------ Data to use ------

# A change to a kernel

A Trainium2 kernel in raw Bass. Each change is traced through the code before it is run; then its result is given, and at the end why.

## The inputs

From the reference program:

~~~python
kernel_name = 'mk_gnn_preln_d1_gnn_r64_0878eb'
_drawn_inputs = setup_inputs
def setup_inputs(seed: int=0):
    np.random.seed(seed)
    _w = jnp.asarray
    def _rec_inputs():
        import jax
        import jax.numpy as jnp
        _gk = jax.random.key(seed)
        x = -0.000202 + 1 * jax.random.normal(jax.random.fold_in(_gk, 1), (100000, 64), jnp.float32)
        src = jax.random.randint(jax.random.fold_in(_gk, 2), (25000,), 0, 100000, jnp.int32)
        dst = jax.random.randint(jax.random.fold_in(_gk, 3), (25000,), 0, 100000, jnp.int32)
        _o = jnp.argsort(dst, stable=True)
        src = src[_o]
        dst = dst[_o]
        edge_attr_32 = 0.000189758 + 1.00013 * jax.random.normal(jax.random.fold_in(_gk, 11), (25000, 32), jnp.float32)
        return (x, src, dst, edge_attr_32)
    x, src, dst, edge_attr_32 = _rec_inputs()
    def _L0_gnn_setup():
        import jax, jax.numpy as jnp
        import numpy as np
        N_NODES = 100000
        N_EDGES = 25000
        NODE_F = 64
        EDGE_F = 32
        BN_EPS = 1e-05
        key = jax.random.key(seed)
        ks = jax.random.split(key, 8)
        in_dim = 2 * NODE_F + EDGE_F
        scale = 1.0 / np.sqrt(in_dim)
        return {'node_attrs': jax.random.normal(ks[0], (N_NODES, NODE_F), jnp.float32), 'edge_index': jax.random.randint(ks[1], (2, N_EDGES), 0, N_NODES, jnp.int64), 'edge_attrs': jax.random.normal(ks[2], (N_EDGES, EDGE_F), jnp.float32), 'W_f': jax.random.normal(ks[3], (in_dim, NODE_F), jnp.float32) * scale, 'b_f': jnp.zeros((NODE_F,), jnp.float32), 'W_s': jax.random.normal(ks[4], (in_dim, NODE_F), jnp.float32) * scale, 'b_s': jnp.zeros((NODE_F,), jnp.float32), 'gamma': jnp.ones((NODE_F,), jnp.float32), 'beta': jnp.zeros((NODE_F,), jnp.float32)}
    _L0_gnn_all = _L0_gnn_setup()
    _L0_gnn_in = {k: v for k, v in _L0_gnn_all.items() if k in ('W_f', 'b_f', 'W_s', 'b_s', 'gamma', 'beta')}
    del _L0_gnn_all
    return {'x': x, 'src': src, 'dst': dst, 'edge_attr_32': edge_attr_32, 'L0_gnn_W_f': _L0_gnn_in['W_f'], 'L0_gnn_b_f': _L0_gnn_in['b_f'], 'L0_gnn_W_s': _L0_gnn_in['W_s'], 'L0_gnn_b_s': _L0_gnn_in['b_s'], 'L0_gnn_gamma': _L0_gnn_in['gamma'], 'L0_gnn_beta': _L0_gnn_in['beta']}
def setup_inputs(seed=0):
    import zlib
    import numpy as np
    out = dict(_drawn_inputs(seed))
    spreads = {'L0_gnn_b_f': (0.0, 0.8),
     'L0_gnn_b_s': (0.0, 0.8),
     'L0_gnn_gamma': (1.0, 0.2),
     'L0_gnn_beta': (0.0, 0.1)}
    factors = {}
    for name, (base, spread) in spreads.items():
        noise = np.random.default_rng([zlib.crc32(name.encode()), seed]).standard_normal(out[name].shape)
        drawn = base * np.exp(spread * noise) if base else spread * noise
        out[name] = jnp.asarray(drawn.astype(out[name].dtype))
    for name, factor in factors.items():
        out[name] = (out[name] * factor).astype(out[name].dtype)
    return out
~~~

------

**Work request:**
Print every entry exactly.

**Result of the task:**
# A change to a kernel

A Trainium2 kernel in raw Bass. Each change is traced through the code before it is run; then its result is given, and at the end why.

## The inputs

From the reference program:

~~~python
kernel_name = 'mk_gnn_preln_d1_gnn_r64_0878eb'
_drawn_inputs = setup_inputs
def setup_inputs(seed: int=0):
    np.random.seed(seed)
    _w = jnp.asarray
    def _rec_inputs():
        import jax
        import jax.numpy as jnp
        _gk = jax.random.key(seed)
        x = -0.000202 + 1 * jax.random.normal(jax.random.fold_in(_gk, 1), (100000, 64), jnp.float32)
        src = jax.random.randint(jax.random.fold_in(_gk, 2), (25000,), 0, 100000, jnp.int32)
        dst = jax.random.randint(jax.random.fold_in(_gk, 3), (25000,), 0, 100000, jnp.int32)
        _o = jnp.argsort(dst, stable=True)
        src = src[_o]
        dst = dst[_o]
        edge_attr_32 = 0.000189758 + 1.00013 * jax.random.normal(jax.random.fold_in(_gk, 11), (25000, 32), jnp.float32)
        return (x, src, dst, edge_attr_32)
    x, src, dst, edge_attr_32 = _rec_inputs()
    def _L0_gnn_setup():
        import jax, jax.numpy as jnp
        import numpy as np
        N_NODES = 100000
        N_EDGES = 25000
        NODE_F = 64
        EDGE_F = 32
        BN_EPS = 1e-05
        key = jax.random.key(seed)
        ks = jax.random.split(key, 8)
        in_dim = 2 * NODE_F + EDGE_F
        scale = 1.0 / np.sqrt(in_dim)
        return {'node_attrs': jax.random.normal(ks[0], (N_NODES, NODE_F), jnp.float32), 'edge_index': jax.random.randint(ks[1], (2, N_EDGES), 0, N_NODES, jnp.int64), 'edge_attrs': jax.random.normal(ks[2], (N_EDGES, EDGE_F), jnp.float32), 'W_f': jax.random.normal(ks[3], (in_dim, NODE_F), jnp.float32) * scale, 'b_f': jnp.zeros((NODE_F,), jnp.float32), 'W_s': jax.random.normal(ks[4], (in_dim, NODE_F), jnp.float32) * scale, 'b_s': jnp.zeros((NODE_F,), jnp.float32), 'gamma': jnp.ones((NODE_F,), jnp.float32), 'beta': jnp.zeros((NODE_F,), jnp.float32)}
    _L0_gnn_all = _L0_gnn_setup()
    _L0_gnn_in = {k: v for k, v in _L0_gnn_all.items() if k in ('W_f', 'b_f', 'W_s', 'b_s', 'gamma', 'beta')}
    del _L0_gnn_all
    return {'x': x, 'src': src, 'dst': dst, 'edge_attr_32': edge_attr_32, 'L0_gnn_W_f': _L0_gnn_in['W_f'], 'L0_gnn_b_f': _L0_gnn_in['b_f'], 'L0_gnn_W_s': _L0_gnn_in['W_s'], 'L0_gnn_b_s': _L0_gnn_in['b_s'], 'L0_gnn_gamma': _L0_gnn_in['gamma'], 'L0_gnn_beta': _L0_gnn_in['beta']}
def setup_inputs(seed=0):
    import zlib
    import numpy as np
    out = dict(_drawn_inputs(seed))
    spreads = {'L0_gnn_b_f': (0.0, 0.8),
     'L0_gnn_b_s': (0.0, 0.8),
     'L0_gnn_gamma': (1.0, 0.2),
     'L0_gnn_beta': (0.0, 0.1)}
    factors = {}
    for name, (base, spread) in spreads.items():
        noise = np.random.default_rng([zlib.crc32(name.encode()), seed]).standard_normal(out[name].shape)
        drawn = base * np.exp(spread * noise) if base else spread * noise
        out[name] = jnp.asarray(drawn.astype(out[name].dtype))
    for name, factor in factors.items():
        out[name] = (out[name] * factor).astype(out[name].dtype)
    return out
~~~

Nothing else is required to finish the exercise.